Artistas e intelectuales mexicanos se sumaron a la corriente del Movimiento Alemania Libre: Xavier Guerrero diseñó el escenario para la presentación de La ópera de los tres centavos, de Bertolt Brecht, y el Taller de Gráfica Popular, por encargo de la Liga Pro–Cultura Alemana, llenó la Ciudad de México con carteles que anunciaban un ciclo de conferencias sobre el nazismo en el Palacio de Bellas Artes. De pronto, la gente se encontraba en una calle cualquiera el cartel “El hombre en la sociedad nazi” de Pablo O’Higgins, o “Propaganda y espionaje nazis” de Leopoldo Méndez, o “El tercer y el cuarto Reich” de Raúl Anguiano; incluso, muchos vieron al propio artista colocando su cartel en algún poste o alguna esquina: como estaban faltos de dinero, ellos mismos se dieron a la tarea de hacerlo todo.

Más adelante, los exiliados alemanes publicaron El libro negro del terror nazi en Europa con la finalidad de informar en Latinoamérica sobre la verdadera dimensión del régimen nazi. Colaboraron escritores de 27 países, fotógrafos, caricaturistas y artistas plásticos; entre ellos el grupo del Taller de Gráfica Popular. Gracias a la participación de intelectuales de Latinoamérica, El libro negro del terror nazi en Europa fue llevado a casi todo el continente y cada presentación estuvo acompañada de discursos, ensayos y artículos periodísticos.

Descubrimientos en México apareció en 1945. Su autor fue el escritor checo Egon Erwin Kisch, conocido como el “Reportero Veloz”. Ahí recogió una serie de textos, algunos publicados en la revista Alemania libre, sobre sus viajes a Michoacán, Oaxaca, Yucatán, Tamaulipas.
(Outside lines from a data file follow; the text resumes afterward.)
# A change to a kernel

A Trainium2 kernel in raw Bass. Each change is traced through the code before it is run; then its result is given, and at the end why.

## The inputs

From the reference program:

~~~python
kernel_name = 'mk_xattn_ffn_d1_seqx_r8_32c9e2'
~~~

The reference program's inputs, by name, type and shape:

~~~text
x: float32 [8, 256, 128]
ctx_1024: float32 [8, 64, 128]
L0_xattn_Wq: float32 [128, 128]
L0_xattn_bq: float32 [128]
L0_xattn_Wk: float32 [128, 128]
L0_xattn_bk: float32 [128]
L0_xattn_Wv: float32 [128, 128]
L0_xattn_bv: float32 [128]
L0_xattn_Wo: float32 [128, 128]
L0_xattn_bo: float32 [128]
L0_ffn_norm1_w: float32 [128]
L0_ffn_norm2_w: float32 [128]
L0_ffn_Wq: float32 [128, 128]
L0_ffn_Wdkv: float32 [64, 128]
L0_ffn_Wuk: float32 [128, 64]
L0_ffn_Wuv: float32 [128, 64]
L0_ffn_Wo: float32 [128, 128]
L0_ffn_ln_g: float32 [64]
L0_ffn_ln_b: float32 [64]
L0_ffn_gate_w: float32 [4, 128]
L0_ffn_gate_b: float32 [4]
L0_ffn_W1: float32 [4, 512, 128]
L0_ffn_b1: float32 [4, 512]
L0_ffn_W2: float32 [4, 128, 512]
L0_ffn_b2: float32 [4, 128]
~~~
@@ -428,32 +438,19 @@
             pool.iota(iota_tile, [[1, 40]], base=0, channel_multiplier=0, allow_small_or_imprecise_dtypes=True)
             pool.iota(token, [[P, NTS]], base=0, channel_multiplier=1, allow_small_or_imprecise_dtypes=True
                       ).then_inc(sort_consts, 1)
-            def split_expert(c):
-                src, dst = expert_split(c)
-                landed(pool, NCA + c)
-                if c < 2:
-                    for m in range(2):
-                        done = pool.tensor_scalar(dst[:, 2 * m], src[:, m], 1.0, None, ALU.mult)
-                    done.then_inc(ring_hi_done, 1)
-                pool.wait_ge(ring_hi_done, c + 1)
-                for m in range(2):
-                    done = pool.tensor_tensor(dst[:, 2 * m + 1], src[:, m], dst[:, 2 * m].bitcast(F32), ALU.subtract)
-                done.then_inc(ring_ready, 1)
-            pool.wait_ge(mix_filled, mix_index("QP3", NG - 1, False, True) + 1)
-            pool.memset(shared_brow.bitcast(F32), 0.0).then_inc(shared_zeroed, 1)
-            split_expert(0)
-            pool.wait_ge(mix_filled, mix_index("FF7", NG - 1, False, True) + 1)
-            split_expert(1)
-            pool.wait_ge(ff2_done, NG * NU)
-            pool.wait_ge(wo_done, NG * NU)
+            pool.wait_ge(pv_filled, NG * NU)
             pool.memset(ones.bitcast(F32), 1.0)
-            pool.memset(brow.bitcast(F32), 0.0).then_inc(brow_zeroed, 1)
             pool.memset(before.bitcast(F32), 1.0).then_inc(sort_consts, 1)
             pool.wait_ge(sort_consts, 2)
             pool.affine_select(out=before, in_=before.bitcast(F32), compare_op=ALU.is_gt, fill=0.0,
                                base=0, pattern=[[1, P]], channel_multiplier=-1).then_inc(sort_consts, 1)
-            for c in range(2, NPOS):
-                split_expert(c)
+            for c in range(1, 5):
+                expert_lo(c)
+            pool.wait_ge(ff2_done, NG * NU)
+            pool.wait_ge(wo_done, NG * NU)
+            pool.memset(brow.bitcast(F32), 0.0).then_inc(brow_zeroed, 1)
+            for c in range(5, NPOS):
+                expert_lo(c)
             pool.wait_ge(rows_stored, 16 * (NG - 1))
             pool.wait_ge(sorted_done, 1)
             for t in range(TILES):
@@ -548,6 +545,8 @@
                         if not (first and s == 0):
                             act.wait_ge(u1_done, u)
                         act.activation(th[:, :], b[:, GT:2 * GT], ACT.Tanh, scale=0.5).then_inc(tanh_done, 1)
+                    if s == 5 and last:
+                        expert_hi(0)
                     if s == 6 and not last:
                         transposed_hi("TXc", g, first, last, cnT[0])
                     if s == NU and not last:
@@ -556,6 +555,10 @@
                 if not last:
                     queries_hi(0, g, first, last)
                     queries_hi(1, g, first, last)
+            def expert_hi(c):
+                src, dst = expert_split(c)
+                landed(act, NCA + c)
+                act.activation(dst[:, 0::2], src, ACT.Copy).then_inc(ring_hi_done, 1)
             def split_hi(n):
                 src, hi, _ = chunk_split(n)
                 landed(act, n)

Kisch presenta estos reportajes, que son al mismo tiempo crónica personalísima, ensayo, memorias de viaje, guiado por el deseo de comprender una cultura que no puede medirse con teorías europeas. El Reportero Veloz entrevista a las pirámides de Teotihuacán, escribe sobre el chicle, sobre el peyote, recrea la historia del maíz a partir de las tortillerías: “esos locales sin puertas ni escaparates que son como una gruta abierta en plena calle”, donde “la pella, a fuerza de palmotear sobre ella, va convirtiéndose en un delgado disco de pasta que la operaria redondea y adelgaza haciéndolo volar como una exhalación de una a otra mano”. Pensando en un lector de lengua alemana, describe ese pan que no es un pan y se come con todo; además, funciona como plato, cuchara y tenedor. Kisch platica con la gente en los mercados, pregunta sin incomodar, se interna en la Biblioteca Nacional de México y hace traquetear la máquina de escribir, a veces entre carcajadas, otras con el ceño fruncido. Así lo encontraba Pablo Neruda, así lo imagina el lector, invariablemente contagiado por su ánimo de escritura.

Libros sobre México en alemán, estudios, biografías, traducciones y catálogos de exposiciones se acumulan en un instituto fundado por las profesoras de la Universidad Cecilia Tercero Vasconcelos y Renata von Hanffstengel, quienes desde 1987 se han esforzado por salvar del olvido las historias de esos hombres y mujeres que una vez atravesaron a pie tierras destruidas y pueblos abandonados con la esperanza de atravesar el océano. Cuando algunos de los exiliados hicieron el viaje de regreso caminaron entre los escombros, respiraron en el aire el humo que aún exhalaban las chimeneas de los hornos de exterminio. Estaban vivos: llevaban la sierra oaxaqueña y a la diosa Xochiquetzalli entre los botones de las blusas y en los cuellos de las camisas; los murales de Rivera, Siqueiros y Clemente Orozco hechos bola en la maleta; se llevaron el Paricutín con su temblor de tierra y su trajinar de piedras ardientes.